What is a maximum price set by the government to prevent prices from going too high? ›

A price ceiling is the highest price a company can charge buyers for a product or service. Governments set price ceilings when they believe the equilibrium price (market supply and demand) for an item is unfair. By law, the seller cannot charge more than the ceiling amount.

What is the average tariff rate in the US? ›

U.S. tariff rates for 2021 was 1.47%, a 0.05% decline from 2020. U.S. tariff rates for 2020 was 1.52%, a 12.26% decline from 2019. U.S. tariff rates for 2019 was 13.78%, a 12.19% increase from 2018.

What is the average tariff in the US? ›

The United States currently has a trade-weighted average import tariff rate of 2.0 percent on industrial goods. One-half of all industrial goods imports enter the United States duty free.

Does the US have tariffs? ›

In 2018, then-President Donald Trump imposed tariffs on $300 billion worth of Chinese goods and his actions were broadly condemned by many at the time as poor economic policy. President Joe Biden has now opted to keep all those tariffs in place and add additional tariffs.
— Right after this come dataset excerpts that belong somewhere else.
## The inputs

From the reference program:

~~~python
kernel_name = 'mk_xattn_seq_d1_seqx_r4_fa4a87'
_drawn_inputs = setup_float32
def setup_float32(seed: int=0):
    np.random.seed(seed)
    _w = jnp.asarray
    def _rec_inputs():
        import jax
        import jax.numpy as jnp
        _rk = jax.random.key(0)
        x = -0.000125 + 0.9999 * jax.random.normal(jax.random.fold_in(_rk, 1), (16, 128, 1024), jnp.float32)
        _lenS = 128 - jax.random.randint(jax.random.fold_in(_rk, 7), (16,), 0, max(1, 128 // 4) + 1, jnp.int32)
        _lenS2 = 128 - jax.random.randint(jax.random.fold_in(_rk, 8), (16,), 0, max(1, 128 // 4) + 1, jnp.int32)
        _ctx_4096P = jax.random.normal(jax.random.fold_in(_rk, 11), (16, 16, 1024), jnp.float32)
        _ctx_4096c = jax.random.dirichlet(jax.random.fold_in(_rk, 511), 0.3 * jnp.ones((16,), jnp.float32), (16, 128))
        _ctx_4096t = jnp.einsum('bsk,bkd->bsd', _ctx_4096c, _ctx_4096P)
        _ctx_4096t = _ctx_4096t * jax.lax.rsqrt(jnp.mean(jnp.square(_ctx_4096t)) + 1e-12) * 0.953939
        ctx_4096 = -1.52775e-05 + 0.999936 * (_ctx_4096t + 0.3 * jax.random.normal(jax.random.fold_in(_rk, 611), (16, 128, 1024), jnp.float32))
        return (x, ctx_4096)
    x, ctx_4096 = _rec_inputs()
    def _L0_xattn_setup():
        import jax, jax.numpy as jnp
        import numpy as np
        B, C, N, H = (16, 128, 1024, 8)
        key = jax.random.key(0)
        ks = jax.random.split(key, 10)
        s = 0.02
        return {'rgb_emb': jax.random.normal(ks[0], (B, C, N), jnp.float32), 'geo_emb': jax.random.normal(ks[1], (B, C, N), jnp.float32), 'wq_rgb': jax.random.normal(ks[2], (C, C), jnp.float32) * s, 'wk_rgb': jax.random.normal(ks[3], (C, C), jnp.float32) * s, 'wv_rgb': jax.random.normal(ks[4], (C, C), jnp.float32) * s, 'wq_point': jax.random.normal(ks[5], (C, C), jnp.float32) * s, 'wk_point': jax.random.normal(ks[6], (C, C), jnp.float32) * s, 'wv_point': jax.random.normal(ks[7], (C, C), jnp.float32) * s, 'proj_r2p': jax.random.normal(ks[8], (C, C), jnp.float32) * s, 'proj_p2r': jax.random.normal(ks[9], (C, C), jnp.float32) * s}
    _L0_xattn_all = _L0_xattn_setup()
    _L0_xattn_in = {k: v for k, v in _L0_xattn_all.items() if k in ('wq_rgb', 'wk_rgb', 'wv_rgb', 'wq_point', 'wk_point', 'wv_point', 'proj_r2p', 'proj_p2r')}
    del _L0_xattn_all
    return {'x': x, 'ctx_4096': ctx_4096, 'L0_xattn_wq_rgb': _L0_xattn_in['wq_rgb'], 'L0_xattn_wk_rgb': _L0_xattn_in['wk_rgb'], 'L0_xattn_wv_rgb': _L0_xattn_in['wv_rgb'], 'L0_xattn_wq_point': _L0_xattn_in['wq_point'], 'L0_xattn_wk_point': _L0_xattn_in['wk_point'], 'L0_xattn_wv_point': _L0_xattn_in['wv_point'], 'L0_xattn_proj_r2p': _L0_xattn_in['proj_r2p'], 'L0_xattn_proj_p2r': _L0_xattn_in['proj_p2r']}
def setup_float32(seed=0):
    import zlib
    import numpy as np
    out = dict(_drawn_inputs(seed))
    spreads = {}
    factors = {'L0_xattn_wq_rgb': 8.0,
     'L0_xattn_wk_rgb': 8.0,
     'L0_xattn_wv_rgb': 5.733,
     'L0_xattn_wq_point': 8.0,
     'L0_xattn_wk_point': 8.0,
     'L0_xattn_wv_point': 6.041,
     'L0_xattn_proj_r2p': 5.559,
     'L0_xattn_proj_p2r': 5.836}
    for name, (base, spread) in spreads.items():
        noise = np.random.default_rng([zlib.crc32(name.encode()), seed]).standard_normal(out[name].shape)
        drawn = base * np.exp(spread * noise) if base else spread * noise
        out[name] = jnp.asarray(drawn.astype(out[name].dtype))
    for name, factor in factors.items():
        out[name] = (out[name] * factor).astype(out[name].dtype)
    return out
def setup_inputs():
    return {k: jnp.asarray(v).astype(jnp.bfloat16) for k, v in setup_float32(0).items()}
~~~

Where is the cheapest energy in the US? ›

North Dakota has the lowest average electricity rate of 10.5 cents per kilowatt-hour.

Why do some people pay more for electric than others? ›

Your bill varies based on your electric utility, the kind of home you live in, and the amount of energy you use. For example, PG&E now charges more for electricity than SCE or SDG&E.

What costs the most on energy bill? ›

What costs the most on your electric bill? Heating and cooling are by far the greatest energy users in the home, making up around 40% of your electric bill. Other big users are washers, dryers, ovens, and stoves. Electronic devices like laptops and TVs are usually pretty cheap to run, but of course, it can all add up.

Can price caps stop inflation? ›

Governments can use wage and price controls to fight inflation. These policies fared poorly in the past, leading governments to look elsewhere to control the economy. Governments may pursue a contractionary monetary policy, reducing the money supply within an economy.

Why is the price cap regulation important? ›

Price cap regulation has a phenomenal role in the utility industry. It helps to maintain the price balance in the market. In addition, it also boosts productivity levels. Also, there is equal distribution of profits among all firms.

Is price war illegal? ›

A naked agreement among competitors to fix prices is almost always illegal, whether prices are specified at a minimum, maximum, or within some range.

What is cap pricing? ›

CAP pricing typically refers to a bundled price for implantable components used during a surgical case. Line item discount refers to a percent discount from list price on a vendor's implantable and non- implantable products used during a surgical case.